*** PROVIDED RECORDS ***
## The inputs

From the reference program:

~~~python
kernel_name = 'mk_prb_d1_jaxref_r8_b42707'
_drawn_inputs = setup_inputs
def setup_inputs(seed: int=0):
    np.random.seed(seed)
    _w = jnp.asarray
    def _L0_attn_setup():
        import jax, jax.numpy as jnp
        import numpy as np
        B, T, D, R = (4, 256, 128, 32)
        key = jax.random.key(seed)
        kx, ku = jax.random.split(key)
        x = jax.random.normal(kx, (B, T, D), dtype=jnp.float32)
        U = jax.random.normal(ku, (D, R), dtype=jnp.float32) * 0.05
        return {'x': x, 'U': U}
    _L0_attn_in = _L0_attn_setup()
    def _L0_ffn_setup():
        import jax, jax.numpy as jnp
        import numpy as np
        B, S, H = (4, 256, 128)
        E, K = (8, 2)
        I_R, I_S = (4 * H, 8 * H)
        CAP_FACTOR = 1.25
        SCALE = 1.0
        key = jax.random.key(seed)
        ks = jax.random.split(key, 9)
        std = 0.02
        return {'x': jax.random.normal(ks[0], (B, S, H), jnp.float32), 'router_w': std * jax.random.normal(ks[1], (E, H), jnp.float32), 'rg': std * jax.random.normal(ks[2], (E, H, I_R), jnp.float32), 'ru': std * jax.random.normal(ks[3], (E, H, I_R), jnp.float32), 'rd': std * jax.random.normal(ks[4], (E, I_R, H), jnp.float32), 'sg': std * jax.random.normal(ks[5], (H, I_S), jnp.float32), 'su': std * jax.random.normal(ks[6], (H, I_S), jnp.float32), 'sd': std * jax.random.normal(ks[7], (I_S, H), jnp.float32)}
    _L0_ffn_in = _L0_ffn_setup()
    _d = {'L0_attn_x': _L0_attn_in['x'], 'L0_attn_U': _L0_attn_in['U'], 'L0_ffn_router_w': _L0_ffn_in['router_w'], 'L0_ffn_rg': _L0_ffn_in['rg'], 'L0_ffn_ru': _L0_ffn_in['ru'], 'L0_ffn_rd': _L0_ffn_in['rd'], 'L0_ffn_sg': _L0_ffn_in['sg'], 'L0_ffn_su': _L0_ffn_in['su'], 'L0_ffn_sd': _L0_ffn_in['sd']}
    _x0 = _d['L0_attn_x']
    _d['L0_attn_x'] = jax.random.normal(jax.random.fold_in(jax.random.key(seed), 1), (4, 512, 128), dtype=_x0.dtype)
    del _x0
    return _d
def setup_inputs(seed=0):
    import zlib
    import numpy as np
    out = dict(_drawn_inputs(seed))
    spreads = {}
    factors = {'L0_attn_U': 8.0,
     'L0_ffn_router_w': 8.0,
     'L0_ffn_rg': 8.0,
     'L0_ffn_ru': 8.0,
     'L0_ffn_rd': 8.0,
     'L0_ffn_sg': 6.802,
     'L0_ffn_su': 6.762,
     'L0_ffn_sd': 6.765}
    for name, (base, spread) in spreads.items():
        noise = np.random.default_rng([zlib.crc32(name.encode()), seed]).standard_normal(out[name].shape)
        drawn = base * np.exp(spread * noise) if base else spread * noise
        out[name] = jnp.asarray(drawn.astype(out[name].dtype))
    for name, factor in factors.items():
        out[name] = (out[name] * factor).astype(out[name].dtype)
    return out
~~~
*** End of PROVIDED RECORDS ***
◆ **WHAT YOU SHOULD DO**:
Copy the entire listing above, line for line, exactly.

◆ **ANSWER SPACE**:
## The inputs

From the reference program:

~~~python
kernel_name = 'mk_prb_d1_jaxref_r8_b42707'
_drawn_inputs = setup_inputs
def setup_inputs(seed: int=0):
    np.random.seed(seed)
    _w = jnp.asarray
    def _L0_attn_setup():
        import jax, jax.numpy as jnp
        import numpy as np
        B, T, D, R = (4, 256, 128, 32)
        key = jax.random.key(seed)
        kx, ku = jax.random.split(key)
        x = jax.random.normal(kx, (B, T, D), dtype=jnp.float32)
        U = jax.random.normal(ku, (D, R), dtype=jnp.float32) * 0.05
        return {'x': x, 'U': U}
    _L0_attn_in = _L0_attn_setup()
    def _L0_ffn_setup():
        import jax, jax.numpy as jnp
        import numpy as np
        B, S, H = (4, 256, 128)
        E, K = (8, 2)
        I_R, I_S = (4 * H, 8 * H)
        CAP_FACTOR = 1.25
        SCALE = 1.0
        key = jax.random.key(seed)
        ks = jax.random.split(key, 9)
        std = 0.02
        return {'x': jax.random.normal(ks[0], (B, S, H), jnp.float32), 'router_w': std * jax.random.normal(ks[1], (E, H), jnp.float32), 'rg': std * jax.random.normal(ks[2], (E, H, I_R), jnp.float32), 'ru': std * jax.random.normal(ks[3], (E, H, I_R), jnp.float32), 'rd': std * jax.random.normal(ks[4], (E, I_R, H), jnp.float32), 'sg': std * jax.random.normal(ks[5], (H, I_S), jnp.float32), 'su': std * jax.random.normal(ks[6], (H, I_S), jnp.float32), 'sd': std * jax.random.normal(ks[7], (I_S, H), jnp.float32)}
    _L0_ffn_in = _L0_ffn_setup()
    _d = {'L0_attn_x': _L0_attn_in['x'], 'L0_attn_U': _L0_attn_in['U'], 'L0_ffn_router_w': _L0_ffn_in['router_w'], 'L0_ffn_rg': _L0_ffn_in['rg'], 'L0_ffn_ru': _L0_ffn_in['ru'], 'L0_ffn_rd': _L0_ffn_in['rd'], 'L0_ffn_sg': _L0_ffn_in['sg'], 'L0_ffn_su': _L0_ffn_in['su'], 'L0_ffn_sd': _L0_ffn_in['sd']}
    _x0 = _d['L0_attn_x']
    _d['L0_attn_x'] = jax.random.normal(jax.random.fold_in(jax.random.key(seed), 1), (4, 512, 128), dtype=_x0.dtype)
    del _x0
    return _d
def setup_inputs(seed=0):
    import zlib
    import numpy as np
    out = dict(_drawn_inputs(seed))
    spreads = {}
    factors = {'L0_attn_U': 8.0,
     'L0_ffn_router_w': 8.0,
     'L0_ffn_rg': 8.0,
     'L0_ffn_ru': 8.0,
     'L0_ffn_rd': 8.0,
     'L0_ffn_sg': 6.802,
     'L0_ffn_su': 6.762,
     'L0_ffn_sd': 6.765}
    for name, (base, spread) in spreads.items():
        noise = np.random.default_rng([zlib.crc32(name.encode()), seed]).standard_normal(out[name].shape)
        drawn = base * np.exp(spread * noise) if base else spread * noise
        out[name] = jnp.asarray(drawn.astype(out[name].dtype))
    for name, factor in factors.items():
        out[name] = (out[name] * factor).astype(out[name].dtype)
    return out
~~~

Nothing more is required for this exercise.